**What to do:**
From the entries provided below, copy each line that contains the word "come".

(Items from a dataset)

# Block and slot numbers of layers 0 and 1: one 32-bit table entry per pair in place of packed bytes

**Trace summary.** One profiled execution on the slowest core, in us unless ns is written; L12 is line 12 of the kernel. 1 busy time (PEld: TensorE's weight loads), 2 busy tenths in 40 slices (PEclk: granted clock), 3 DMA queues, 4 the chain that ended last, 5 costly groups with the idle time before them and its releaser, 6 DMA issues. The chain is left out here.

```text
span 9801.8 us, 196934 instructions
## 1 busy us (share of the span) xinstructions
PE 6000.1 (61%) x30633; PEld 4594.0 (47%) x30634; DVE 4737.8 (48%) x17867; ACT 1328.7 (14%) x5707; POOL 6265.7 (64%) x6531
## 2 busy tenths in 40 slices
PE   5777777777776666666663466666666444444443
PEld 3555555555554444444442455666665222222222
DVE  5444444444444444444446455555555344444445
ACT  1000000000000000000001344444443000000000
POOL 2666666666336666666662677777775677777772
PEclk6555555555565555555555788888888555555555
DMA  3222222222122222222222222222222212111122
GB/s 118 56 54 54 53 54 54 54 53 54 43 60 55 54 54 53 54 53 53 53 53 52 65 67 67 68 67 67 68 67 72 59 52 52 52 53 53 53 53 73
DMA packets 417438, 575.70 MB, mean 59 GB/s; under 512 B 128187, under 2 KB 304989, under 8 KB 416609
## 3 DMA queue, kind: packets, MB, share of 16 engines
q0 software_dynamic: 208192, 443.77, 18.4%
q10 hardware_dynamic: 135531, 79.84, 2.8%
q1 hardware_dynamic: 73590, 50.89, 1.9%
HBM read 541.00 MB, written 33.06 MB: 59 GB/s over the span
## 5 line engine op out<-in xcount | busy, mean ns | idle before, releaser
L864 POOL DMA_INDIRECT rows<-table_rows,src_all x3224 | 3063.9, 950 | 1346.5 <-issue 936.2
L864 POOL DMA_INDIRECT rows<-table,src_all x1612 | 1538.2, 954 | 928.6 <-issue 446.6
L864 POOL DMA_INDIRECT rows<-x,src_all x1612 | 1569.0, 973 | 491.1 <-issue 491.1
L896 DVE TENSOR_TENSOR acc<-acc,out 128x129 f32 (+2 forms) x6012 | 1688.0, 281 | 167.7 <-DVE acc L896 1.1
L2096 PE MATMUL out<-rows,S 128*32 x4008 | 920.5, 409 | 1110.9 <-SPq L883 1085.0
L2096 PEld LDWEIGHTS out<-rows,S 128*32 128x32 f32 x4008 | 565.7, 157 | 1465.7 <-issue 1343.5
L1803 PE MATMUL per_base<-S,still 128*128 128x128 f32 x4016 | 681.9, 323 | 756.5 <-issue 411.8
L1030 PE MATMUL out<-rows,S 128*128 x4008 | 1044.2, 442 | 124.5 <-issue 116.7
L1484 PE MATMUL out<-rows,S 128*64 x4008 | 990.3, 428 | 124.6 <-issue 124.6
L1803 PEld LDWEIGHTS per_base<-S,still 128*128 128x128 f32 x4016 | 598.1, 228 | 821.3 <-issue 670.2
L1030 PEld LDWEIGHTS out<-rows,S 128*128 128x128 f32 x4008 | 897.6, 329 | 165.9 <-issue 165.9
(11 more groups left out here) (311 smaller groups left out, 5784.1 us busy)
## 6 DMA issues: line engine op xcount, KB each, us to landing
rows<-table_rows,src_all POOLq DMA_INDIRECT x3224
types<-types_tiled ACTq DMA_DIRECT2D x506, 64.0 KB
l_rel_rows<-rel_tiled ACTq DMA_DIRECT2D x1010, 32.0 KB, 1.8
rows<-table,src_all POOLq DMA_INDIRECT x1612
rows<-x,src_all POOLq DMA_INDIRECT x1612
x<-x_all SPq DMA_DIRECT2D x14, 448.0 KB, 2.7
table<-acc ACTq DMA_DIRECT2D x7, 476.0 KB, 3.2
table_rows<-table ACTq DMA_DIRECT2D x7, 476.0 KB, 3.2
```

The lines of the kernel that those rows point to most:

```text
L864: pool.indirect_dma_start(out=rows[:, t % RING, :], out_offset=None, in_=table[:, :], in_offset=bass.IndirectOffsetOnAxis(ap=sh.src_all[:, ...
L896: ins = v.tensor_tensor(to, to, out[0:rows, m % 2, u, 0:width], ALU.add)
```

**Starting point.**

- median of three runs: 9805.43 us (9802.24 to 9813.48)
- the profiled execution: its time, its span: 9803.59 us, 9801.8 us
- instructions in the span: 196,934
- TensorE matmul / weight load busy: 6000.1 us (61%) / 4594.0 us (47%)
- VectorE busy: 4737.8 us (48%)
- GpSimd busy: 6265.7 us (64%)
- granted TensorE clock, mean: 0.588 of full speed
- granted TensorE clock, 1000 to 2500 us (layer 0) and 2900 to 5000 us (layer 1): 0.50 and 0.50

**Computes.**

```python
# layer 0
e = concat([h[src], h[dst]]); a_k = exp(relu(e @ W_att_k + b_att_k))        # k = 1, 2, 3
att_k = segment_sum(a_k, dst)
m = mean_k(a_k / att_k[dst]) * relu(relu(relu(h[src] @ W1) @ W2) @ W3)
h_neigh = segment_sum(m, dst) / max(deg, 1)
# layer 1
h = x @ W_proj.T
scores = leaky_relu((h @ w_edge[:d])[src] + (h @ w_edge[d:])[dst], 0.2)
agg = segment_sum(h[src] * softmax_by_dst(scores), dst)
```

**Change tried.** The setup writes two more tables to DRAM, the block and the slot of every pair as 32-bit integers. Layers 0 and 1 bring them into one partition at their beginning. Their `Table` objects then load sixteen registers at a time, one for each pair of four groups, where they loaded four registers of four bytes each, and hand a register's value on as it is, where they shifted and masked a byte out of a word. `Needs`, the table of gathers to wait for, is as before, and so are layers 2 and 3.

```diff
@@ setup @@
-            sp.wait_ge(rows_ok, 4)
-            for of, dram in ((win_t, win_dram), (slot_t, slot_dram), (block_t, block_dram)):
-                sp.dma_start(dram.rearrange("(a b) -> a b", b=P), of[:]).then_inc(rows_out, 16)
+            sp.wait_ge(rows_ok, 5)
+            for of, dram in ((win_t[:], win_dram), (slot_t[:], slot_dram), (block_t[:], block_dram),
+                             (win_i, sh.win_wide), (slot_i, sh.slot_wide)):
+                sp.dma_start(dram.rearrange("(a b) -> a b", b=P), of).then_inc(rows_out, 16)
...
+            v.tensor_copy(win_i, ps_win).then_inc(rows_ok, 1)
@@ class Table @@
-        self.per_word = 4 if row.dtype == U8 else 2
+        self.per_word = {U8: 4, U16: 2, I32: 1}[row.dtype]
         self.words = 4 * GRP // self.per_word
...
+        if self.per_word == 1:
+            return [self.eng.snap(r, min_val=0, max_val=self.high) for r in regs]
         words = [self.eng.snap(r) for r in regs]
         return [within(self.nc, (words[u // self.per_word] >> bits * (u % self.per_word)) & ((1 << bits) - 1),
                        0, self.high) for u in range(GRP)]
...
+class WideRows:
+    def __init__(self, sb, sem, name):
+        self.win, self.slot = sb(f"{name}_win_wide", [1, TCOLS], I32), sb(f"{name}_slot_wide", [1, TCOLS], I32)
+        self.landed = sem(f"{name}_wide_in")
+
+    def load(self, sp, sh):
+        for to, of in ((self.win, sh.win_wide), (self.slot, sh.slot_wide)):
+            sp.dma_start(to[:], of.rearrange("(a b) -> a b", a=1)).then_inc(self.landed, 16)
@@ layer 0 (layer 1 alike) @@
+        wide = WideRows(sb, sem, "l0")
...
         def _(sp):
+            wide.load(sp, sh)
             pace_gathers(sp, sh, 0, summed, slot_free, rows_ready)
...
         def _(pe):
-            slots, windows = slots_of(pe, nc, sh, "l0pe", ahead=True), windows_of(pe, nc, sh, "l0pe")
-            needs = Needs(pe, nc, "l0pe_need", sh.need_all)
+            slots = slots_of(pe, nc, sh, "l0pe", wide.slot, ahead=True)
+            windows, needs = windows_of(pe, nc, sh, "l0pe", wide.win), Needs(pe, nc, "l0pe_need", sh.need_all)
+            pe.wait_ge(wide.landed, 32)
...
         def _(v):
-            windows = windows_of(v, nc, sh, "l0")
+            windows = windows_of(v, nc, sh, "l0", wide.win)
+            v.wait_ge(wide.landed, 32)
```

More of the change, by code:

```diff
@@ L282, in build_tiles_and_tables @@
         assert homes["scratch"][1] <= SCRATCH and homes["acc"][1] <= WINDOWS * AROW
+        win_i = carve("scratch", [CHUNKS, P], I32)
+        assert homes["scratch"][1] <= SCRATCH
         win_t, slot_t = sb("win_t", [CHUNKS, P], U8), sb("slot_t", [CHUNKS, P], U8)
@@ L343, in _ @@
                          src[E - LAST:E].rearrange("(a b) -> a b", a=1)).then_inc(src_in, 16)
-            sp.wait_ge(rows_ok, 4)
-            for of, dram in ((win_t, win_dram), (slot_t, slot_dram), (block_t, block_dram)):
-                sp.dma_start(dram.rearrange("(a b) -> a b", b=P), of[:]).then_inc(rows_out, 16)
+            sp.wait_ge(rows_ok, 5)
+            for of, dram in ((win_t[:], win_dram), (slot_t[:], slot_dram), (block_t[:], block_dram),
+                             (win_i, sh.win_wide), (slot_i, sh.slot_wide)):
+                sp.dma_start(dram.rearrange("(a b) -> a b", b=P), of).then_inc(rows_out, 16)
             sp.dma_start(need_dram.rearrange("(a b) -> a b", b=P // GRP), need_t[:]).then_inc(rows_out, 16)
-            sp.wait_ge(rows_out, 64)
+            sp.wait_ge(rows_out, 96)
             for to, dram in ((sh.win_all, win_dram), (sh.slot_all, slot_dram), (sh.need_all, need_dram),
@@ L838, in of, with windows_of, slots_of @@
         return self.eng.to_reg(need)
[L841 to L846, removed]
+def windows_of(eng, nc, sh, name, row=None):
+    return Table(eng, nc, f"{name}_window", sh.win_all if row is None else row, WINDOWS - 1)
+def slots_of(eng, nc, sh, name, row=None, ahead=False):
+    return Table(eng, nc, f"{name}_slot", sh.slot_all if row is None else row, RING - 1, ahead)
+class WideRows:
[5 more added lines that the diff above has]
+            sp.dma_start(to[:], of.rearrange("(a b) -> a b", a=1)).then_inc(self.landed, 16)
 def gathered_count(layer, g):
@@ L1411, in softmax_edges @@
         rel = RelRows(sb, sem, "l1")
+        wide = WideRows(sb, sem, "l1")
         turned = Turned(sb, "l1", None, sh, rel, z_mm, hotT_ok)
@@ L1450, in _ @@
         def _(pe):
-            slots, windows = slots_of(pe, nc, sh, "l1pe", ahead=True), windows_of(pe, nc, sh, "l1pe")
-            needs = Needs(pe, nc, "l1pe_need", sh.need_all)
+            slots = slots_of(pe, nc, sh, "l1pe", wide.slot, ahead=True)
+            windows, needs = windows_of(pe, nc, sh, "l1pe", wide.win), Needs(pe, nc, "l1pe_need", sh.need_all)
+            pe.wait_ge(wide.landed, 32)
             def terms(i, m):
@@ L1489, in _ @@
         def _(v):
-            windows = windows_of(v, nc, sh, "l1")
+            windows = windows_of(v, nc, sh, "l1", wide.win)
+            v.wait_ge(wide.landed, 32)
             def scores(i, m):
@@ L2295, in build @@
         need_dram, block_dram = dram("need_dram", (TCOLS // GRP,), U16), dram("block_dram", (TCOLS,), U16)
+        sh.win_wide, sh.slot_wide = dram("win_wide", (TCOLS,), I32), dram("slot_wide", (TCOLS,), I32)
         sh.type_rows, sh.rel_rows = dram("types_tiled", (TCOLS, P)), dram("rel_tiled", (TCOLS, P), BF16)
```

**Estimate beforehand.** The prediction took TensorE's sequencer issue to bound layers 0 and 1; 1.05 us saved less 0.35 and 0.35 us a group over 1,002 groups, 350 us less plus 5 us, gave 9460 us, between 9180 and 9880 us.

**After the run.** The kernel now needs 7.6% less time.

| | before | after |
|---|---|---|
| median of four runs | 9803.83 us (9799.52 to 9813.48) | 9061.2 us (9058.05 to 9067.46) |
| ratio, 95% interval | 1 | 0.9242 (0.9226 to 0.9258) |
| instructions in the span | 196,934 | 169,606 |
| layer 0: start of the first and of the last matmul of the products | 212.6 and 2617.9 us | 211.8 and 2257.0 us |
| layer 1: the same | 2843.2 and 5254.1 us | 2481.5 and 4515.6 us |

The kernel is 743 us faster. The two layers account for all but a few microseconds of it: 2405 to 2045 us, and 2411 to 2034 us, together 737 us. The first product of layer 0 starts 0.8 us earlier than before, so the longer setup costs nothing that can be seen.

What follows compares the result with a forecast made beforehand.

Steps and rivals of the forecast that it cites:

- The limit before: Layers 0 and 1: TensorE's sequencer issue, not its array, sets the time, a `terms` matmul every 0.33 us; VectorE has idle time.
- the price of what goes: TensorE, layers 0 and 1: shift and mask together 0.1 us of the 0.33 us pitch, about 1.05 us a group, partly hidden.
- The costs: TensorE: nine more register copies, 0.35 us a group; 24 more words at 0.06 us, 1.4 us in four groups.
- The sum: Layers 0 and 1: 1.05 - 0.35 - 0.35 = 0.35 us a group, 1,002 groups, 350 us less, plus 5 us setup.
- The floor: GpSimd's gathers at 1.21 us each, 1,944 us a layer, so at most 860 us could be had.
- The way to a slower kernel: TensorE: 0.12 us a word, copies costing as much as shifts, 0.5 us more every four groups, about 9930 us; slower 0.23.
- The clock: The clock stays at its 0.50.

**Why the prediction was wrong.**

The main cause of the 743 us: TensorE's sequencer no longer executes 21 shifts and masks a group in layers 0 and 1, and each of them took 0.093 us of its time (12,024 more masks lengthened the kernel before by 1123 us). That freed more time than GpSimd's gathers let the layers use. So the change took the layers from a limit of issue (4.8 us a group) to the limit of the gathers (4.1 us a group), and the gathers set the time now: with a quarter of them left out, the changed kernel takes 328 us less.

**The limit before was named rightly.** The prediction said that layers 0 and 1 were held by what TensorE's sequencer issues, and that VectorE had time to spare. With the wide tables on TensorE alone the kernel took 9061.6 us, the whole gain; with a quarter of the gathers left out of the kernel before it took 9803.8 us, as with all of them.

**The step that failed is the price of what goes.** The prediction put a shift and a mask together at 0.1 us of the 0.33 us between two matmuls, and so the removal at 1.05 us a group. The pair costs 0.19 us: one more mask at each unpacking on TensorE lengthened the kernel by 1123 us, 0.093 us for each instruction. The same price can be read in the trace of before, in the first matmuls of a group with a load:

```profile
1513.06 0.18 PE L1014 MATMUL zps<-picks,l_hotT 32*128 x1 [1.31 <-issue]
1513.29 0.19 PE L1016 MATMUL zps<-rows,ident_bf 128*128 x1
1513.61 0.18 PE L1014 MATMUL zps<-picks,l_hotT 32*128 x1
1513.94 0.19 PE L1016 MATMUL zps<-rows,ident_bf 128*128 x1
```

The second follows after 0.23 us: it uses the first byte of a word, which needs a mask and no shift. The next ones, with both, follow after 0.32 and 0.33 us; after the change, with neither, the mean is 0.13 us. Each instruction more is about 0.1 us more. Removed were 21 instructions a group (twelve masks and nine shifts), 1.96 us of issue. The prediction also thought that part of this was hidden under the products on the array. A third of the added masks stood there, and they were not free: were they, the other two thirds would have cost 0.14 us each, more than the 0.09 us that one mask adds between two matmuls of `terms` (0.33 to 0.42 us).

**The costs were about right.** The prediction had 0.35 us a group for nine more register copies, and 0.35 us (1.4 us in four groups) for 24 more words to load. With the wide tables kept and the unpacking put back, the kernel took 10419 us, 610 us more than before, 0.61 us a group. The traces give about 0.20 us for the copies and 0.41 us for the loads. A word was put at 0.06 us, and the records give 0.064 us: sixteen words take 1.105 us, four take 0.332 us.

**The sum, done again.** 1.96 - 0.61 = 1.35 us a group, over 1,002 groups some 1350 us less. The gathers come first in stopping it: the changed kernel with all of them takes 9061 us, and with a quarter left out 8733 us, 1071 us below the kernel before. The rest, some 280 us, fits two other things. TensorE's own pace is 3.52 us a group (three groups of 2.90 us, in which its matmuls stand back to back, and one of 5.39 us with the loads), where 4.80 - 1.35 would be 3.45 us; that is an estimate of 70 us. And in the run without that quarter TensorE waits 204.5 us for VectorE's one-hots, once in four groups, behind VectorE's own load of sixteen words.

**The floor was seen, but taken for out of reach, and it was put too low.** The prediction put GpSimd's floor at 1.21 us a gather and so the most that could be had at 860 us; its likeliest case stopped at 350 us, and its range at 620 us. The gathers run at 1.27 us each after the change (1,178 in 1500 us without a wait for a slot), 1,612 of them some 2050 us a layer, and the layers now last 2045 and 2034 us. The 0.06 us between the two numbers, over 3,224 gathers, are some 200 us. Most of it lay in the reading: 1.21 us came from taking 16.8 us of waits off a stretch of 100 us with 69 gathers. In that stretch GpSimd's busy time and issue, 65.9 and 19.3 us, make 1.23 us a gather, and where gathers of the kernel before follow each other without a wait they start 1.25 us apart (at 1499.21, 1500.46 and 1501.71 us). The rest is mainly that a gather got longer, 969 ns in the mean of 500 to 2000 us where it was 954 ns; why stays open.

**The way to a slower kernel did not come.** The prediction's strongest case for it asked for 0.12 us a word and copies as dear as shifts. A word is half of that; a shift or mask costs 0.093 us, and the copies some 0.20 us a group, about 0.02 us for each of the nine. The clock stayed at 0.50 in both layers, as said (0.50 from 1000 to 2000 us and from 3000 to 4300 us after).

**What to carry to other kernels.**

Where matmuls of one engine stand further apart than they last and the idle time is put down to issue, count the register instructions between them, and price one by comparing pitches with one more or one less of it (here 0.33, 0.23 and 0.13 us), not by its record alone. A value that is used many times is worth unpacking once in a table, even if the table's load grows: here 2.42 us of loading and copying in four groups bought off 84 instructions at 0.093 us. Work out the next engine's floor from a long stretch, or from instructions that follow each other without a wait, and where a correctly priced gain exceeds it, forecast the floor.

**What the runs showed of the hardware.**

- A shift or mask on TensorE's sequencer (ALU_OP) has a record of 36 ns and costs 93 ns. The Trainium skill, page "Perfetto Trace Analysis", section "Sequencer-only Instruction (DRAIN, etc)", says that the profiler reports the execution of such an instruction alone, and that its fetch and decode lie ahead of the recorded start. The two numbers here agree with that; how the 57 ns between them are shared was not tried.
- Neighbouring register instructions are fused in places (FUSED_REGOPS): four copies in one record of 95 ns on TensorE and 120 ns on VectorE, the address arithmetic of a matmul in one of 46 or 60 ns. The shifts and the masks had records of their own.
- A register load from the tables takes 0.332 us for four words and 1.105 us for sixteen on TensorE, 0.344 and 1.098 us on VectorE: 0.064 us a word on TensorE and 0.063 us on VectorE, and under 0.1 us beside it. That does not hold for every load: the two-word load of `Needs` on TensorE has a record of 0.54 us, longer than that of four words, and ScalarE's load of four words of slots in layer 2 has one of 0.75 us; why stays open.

**Result of the exercise:**
**The sum, done again.** 1.96 - 0.61 = 1.35 us a group, over 1,002 groups some 1350 us less. The gathers come first in stopping it: the changed kernel with all of them takes 9061 us, and with a quarter left out 8733 us, 1071 us below the kernel before. The rest, some 280 us, fits two other things. TensorE's own pace is 3.52 us a group (three groups of 2.90 us, in which its matmuls stand back to back, and one of 5.39 us with the loads), where 4.80 - 1.35 would be 3.45 us; that is an estimate of 70 us. And in the run without that quarter TensorE waits 204.5 us for VectorE's one-hots, once in four groups, behind VectorE's own load of sixteen words.
**The way to a slower kernel did not come.** The prediction's strongest case for it asked for 0.12 us a word and copies as dear as shifts. A word is half of that; a shift or mask costs 0.093 us, and the copies some 0.20 us a group, about 0.02 us for each of the nine. The clock stayed at 0.50 in both layers, as said (0.50 from 1000 to 2000 us and from 3000 to 4300 us after).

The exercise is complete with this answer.